Microsoft Supercomputer Discovers New Integer Between 5 and 6

Scientists at Microsoft's new MS-NeatStuff (tm) lab announced today that they have discovered a previously unknown integer, sitting about 2/3 of the way between the integers 5 and 6. The integer, named MS-glef(tm) by its discoverer, is claimed to revolutionize all branches of mathematics.

MS-glef was discovered by harnessing the power of the Internet. The number line between 0 and 9 was broken into over 17 quadrillion neutrino-sized pieces, and distributed to Microsoft web sites worldwide. Between November 5th and 11th, anyone accessing the internet using Microsoft browsers would unknowingly download some of these pieces, and their own computer would help in this search. The only noticeable effect was that the Internet seemed "really slow".

"This wasn't the first time we harnessed the Internet in this way", reported Dr. Simon Thorpe, head of the project. "We've had to do this for things like computing Mr. Gates' tax return and keeping track of our competitors. In fact, just about any time the Internet seems really slow, it's probably because we're doing some kind of weird massively parallel stuff.
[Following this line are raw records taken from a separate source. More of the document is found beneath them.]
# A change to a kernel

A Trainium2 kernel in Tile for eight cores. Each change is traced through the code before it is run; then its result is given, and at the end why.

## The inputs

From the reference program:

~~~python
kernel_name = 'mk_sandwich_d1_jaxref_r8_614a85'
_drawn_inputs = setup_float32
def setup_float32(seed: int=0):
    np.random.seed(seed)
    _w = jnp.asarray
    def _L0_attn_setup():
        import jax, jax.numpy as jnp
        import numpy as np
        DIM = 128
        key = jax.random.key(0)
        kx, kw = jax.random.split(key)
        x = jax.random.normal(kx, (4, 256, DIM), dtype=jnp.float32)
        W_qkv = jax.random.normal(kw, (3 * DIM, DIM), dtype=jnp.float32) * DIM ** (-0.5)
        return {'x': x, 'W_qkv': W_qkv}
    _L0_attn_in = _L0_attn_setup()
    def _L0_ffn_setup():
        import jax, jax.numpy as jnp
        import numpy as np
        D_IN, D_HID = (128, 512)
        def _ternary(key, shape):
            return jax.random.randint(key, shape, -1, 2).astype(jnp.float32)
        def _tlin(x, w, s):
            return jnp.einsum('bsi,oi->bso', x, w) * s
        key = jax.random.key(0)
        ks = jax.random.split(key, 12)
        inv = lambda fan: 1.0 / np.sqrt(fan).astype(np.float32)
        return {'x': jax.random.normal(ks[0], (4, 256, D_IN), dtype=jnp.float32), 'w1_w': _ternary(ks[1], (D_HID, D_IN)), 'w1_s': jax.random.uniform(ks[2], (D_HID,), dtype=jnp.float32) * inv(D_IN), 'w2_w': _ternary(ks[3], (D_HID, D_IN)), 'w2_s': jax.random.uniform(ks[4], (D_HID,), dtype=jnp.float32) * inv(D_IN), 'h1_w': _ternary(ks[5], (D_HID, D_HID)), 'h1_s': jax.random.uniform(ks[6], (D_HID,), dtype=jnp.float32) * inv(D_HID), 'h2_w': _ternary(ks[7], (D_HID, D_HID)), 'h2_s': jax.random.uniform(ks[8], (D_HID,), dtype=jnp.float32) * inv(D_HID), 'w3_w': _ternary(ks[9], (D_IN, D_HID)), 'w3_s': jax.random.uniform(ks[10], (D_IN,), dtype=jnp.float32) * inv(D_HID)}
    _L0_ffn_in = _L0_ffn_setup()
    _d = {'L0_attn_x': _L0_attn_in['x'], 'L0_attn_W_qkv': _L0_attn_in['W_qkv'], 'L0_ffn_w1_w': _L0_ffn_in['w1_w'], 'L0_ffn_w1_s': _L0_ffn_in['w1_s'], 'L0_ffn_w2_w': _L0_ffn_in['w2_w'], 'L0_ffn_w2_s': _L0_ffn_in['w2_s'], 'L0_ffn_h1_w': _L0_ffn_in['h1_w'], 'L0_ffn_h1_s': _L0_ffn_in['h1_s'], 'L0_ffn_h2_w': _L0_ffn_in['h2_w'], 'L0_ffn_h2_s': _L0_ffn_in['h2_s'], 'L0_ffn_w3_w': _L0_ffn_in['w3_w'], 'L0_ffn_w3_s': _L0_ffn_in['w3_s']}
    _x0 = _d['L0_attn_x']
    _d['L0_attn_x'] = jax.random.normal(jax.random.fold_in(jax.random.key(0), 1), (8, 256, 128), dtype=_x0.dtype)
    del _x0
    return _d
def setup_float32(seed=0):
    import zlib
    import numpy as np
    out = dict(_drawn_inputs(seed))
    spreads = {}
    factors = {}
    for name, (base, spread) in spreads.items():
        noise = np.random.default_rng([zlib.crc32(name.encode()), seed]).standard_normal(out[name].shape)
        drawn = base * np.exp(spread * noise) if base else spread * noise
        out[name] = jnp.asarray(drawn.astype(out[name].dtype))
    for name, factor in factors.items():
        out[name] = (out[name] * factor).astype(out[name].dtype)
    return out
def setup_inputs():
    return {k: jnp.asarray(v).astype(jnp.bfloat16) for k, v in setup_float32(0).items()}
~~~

It's called our .NET initiative, and we hope people will think it's cool, but it's not like they can do anything about it anyway."

Mathematicians around the world are having a hard time accepting this new integer. "It's really kind of embarassing for them, to think that there was another number right under their noses all along", countered Dr. Thelma Janssen, of Microsoft University. "It will seem weird to teach kids to count ...4...5...MS-glef (tm)...6..., but with our new MS-Math (tm) books and MS-Calculators (tm), I'm sure we'll get through it."

The symbol for MS-glef (tm) looks something like a 'B' and 'G' combined with a '$', but cannot be printed yet until Microsoft licenses the new symbol to font packages throughout the world, scheduled for 4th quarter 2001.